Key sustainability features include day-lit staircases, which reduce lighting requirements; low-flow plumbing fixtures; a storm-water landscaping plan; high-efficiency air-to-air heat pumps; three sections of green roof; and a total absence of air conditioning. A sophisticated system of sensors installed in every room checks if the space is occupied, if the windows are open or closed and if it’s day or night. The feedback helps to regulate the heating controls, room by room, so that the minute a window is opened, for instance, the heating is set back.

Retention ponds by each building will collect and stem the flow of rainwater, to avoid damaging storm spikes. In a few months they will look like little marshes, with abundant plant and bird life.

Every room has bike storage, in the form of a space just inside the door where a cycle can be hung from a hook mounted on a wall (with a special wipe-down surface). This fits with Transportation Planning’s strategy to encourage cycling to, from and around the UBC campus The set-up can also be used to store a pair of skis or a snowboard.

Kiloh stresses that SHHS continues to focus on social as well as environmental sustainability in new projects like these. “It’s about having people stay on campus to sustain their education and experience university life,” he says. “This development means that 567 less people will be commuting to UBC’s Vancouver campus every day. The social fabric is the most important piece of the puzzle.”

This social fabric includes a variety of outdoor spaces, including the heart of the project—the green commons lawn and its adjacent social plaza, which support a multitude of activities from studying and sunning to pick-up sports. The neighbouring houses’ study lounges and laundry areas also take advantage of the outdoor plaza.

“Totem Park is a quiet, comfortable place,” says Kate Ferguson, Assistant Director, Residence Life. “We know that if people are going to be successful at university, their living environment needs to be successful.
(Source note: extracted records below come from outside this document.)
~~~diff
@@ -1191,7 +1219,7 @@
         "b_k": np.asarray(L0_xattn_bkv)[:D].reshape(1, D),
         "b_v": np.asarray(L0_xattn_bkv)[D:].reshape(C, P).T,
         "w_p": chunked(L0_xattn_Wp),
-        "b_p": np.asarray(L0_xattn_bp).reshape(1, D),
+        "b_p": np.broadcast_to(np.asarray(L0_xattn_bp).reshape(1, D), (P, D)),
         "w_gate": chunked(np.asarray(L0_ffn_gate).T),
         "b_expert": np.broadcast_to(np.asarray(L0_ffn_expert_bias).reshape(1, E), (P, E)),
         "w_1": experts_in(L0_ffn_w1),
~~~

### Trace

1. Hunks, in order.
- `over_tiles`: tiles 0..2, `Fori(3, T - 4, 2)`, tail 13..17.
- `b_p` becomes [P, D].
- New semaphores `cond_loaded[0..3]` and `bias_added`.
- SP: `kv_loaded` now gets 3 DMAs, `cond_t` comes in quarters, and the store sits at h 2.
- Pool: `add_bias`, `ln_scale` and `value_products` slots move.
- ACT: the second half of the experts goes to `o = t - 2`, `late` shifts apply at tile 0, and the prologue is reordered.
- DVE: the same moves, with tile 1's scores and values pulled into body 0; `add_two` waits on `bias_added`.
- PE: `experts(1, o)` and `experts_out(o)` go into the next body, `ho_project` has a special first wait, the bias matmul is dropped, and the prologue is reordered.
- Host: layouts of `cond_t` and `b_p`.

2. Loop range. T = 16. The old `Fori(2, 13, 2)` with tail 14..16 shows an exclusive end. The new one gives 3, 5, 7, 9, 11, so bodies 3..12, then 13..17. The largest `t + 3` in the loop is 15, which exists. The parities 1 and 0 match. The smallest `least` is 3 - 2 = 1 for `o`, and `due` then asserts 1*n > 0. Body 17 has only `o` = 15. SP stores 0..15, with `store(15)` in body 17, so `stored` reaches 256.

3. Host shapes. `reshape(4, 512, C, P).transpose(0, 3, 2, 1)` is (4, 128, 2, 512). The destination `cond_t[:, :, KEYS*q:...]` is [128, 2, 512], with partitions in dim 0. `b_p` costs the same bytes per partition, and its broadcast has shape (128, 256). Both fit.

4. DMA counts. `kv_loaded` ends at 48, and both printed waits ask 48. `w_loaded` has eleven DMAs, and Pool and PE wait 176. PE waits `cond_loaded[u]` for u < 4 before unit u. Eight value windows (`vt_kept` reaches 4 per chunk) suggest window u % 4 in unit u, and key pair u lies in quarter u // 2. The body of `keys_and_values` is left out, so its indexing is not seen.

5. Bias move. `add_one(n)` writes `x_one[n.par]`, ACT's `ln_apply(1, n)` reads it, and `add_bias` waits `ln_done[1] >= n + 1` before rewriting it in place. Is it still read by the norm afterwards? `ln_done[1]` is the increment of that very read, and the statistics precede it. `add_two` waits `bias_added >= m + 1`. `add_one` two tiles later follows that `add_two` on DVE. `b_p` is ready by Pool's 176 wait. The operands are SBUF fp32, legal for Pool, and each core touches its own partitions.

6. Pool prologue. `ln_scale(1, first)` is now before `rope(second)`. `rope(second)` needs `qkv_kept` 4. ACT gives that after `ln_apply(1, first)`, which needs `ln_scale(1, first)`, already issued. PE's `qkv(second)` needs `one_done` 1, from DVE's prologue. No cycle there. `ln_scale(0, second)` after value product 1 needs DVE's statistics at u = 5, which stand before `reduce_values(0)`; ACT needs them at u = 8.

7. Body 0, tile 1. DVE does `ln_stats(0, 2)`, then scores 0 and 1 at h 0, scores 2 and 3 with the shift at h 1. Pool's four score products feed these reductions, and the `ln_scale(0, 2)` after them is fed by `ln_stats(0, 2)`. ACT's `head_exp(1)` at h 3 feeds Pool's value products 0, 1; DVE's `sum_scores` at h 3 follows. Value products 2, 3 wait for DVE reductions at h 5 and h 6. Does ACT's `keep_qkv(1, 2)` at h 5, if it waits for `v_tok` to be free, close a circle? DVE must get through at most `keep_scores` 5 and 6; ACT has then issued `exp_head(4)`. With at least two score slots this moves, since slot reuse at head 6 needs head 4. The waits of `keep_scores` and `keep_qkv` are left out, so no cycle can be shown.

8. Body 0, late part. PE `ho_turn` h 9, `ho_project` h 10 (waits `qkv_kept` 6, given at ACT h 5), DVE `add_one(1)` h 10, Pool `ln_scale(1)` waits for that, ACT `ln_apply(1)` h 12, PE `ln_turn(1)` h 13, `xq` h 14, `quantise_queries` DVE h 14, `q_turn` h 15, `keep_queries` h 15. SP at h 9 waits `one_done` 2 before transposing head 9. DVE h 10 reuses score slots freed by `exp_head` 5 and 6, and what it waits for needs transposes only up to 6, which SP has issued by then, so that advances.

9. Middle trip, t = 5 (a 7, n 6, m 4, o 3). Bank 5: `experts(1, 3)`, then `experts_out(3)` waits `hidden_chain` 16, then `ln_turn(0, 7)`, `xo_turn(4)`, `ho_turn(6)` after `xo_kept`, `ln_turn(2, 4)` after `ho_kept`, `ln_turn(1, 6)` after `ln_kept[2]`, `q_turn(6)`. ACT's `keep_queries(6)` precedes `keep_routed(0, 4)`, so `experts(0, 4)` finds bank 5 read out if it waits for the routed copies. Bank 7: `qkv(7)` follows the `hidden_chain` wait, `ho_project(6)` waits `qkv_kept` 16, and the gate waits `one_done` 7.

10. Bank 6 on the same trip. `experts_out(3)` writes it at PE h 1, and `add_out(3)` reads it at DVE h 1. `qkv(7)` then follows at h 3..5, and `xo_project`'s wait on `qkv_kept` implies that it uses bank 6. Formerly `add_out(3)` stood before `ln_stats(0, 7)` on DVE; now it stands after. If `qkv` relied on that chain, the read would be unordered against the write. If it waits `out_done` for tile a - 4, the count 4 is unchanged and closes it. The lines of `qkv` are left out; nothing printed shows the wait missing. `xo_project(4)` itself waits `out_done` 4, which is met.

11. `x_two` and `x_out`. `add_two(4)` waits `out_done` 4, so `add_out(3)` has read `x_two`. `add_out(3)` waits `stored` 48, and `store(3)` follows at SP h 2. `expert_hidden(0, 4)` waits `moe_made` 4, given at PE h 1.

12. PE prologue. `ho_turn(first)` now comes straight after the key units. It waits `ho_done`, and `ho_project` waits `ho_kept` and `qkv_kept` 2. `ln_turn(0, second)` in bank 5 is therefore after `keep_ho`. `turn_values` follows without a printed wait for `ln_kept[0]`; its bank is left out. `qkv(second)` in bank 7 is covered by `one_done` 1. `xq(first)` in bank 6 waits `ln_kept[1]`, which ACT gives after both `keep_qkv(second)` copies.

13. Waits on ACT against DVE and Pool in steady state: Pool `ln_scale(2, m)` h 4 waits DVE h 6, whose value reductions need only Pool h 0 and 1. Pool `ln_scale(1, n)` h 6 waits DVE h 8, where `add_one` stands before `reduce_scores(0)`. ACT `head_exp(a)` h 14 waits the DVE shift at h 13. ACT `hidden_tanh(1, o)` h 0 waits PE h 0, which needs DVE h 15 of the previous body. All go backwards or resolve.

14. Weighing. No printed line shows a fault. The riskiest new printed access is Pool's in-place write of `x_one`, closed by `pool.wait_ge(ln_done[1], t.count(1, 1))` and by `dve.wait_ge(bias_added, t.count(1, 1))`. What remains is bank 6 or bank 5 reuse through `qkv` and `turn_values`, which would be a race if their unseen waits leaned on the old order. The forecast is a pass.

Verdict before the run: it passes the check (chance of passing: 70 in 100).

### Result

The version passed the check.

They have to be engaged, they have to have an enriched experience if they are to succeed and thrive as students, and later as citizens. For another 567 students, the new residence buildings will provide that important environment and support.”
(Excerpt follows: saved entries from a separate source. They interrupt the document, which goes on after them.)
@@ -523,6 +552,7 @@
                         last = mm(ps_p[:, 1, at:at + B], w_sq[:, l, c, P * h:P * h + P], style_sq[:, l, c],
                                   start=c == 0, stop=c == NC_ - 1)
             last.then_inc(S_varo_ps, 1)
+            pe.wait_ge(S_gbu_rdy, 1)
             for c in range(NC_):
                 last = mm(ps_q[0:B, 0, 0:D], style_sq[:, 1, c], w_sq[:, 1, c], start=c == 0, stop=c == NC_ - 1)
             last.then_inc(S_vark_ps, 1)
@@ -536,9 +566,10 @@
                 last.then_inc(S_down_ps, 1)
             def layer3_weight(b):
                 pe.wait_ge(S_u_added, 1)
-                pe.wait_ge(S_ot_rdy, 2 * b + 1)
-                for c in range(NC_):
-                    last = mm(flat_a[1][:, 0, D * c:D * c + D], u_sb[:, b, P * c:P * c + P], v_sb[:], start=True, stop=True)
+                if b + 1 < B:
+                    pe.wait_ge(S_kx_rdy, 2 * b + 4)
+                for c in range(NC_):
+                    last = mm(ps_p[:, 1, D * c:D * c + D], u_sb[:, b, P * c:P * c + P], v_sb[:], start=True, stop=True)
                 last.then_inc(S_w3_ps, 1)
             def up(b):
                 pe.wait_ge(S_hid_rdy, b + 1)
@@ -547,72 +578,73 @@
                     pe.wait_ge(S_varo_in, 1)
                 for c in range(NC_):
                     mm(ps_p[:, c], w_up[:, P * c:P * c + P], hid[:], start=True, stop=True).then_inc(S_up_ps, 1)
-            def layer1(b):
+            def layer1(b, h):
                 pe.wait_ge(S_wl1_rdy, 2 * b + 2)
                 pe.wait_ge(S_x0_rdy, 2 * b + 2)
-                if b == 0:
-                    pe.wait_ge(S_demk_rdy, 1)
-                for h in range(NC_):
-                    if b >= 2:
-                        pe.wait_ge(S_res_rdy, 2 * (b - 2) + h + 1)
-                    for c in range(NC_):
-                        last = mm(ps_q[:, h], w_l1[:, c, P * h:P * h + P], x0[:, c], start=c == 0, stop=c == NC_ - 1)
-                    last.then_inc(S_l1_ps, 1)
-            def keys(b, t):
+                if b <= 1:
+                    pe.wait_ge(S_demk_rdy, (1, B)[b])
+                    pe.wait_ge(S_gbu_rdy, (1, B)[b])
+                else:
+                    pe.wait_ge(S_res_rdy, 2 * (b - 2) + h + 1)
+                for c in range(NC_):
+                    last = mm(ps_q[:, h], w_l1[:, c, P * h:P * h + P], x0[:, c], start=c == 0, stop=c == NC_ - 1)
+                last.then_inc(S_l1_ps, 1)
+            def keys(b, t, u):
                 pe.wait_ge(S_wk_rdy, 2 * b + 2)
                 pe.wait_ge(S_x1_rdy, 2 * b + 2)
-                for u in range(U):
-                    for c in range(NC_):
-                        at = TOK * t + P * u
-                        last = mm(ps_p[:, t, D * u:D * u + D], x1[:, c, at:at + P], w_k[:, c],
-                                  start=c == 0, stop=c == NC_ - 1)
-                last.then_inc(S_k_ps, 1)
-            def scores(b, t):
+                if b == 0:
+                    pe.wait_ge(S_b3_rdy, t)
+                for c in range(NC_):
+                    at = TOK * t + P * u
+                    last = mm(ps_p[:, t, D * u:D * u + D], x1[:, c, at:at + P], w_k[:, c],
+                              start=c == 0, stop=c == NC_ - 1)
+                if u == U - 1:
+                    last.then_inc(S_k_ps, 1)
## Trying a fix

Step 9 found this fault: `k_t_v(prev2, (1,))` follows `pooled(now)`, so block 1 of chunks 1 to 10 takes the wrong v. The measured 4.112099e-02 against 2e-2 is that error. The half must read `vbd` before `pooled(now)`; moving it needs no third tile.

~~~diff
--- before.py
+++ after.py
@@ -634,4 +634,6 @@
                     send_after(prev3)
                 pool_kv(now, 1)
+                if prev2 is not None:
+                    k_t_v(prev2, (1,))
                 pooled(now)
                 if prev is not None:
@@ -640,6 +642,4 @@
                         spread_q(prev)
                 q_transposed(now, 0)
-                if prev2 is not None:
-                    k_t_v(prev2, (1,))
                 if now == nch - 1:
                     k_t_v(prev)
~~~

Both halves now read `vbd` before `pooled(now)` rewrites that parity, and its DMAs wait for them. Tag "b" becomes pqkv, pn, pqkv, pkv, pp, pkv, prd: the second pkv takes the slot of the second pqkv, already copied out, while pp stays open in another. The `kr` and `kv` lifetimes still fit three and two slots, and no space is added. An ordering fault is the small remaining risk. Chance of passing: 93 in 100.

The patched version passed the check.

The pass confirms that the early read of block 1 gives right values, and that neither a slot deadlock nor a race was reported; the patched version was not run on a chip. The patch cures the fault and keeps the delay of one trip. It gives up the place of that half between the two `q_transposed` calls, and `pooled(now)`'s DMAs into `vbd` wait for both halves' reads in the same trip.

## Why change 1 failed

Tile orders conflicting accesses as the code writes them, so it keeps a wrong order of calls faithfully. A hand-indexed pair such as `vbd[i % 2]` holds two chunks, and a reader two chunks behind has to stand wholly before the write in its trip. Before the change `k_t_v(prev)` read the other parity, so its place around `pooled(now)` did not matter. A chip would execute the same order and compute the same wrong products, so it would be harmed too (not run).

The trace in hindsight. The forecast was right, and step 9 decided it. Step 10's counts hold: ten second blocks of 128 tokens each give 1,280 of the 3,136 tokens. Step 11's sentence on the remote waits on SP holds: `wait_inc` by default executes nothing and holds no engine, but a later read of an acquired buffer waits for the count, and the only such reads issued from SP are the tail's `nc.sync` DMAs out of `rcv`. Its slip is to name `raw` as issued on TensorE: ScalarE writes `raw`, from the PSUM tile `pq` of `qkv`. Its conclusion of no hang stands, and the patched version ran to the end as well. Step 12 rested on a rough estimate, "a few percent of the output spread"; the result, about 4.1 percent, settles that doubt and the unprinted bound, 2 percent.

The expansion will ensure that SHHS can meet a key policy promise—the guarantee that they will offer a bed to every first-year student who enters UBC directly from high school. The guarantee was expanded this year to include students from the Metro Vancouver area, who were previously exempted.

Last year, 44% of all first-year students — about 2,200 of 4,979—were housed in residence on campus. The additional 567 new beds increases capacity to 2767, so that as many as 55% could find a bed at UBC.

Not all the students who come to live at Totem are in their first year, but almost all are new to UBC. “It’s a kind of community that fosters and develops the transition to independence,” adds Ferguson.

The new buildings are just the latest examples of UBC’s pioneering work in environmental architecture. “REAP was designed for family housing at UBC, but we are piloting it on two new student residences, one at UBC Okanagan and in the Totem Park Infill in Vancouver,” explains Alison Aloisio, Manager, Green Building & Engagement at the UBC Sustainability Office.

“In May 2008, the province mandated LEED Gold certification or equivalent for all new publicly-owned buildings. This is one of the ways the BC government is taking action on climate change. UBC is using REAP certification as an alternative means of meeting the provincial mandate.”

REAP is a better fit for housing because it was specially designed to work in the UBC campus context, unlike LEED, which was originally created for commercial office buildings. Using an alternative to LEED to meet the province’s requirements is another demonstration of UBC’s innovation and leadership in green building, which includes using the campus itself as a “living lab” to test new ideas. A major update to REAP is now underway, responding to new climate, waste and water goals and targets for the campus.

The names for the two new buildings were chosen by the Musqueam People, the original residents of Point Grey, at the invitation of SHHS. “We are honoured that they chose to put forth two names that are closely linked to the Musqueam: həm'ləsəm' and q'ələχən,” says Kiloh. “The whole process speaks to our broader goal of social sustainability.”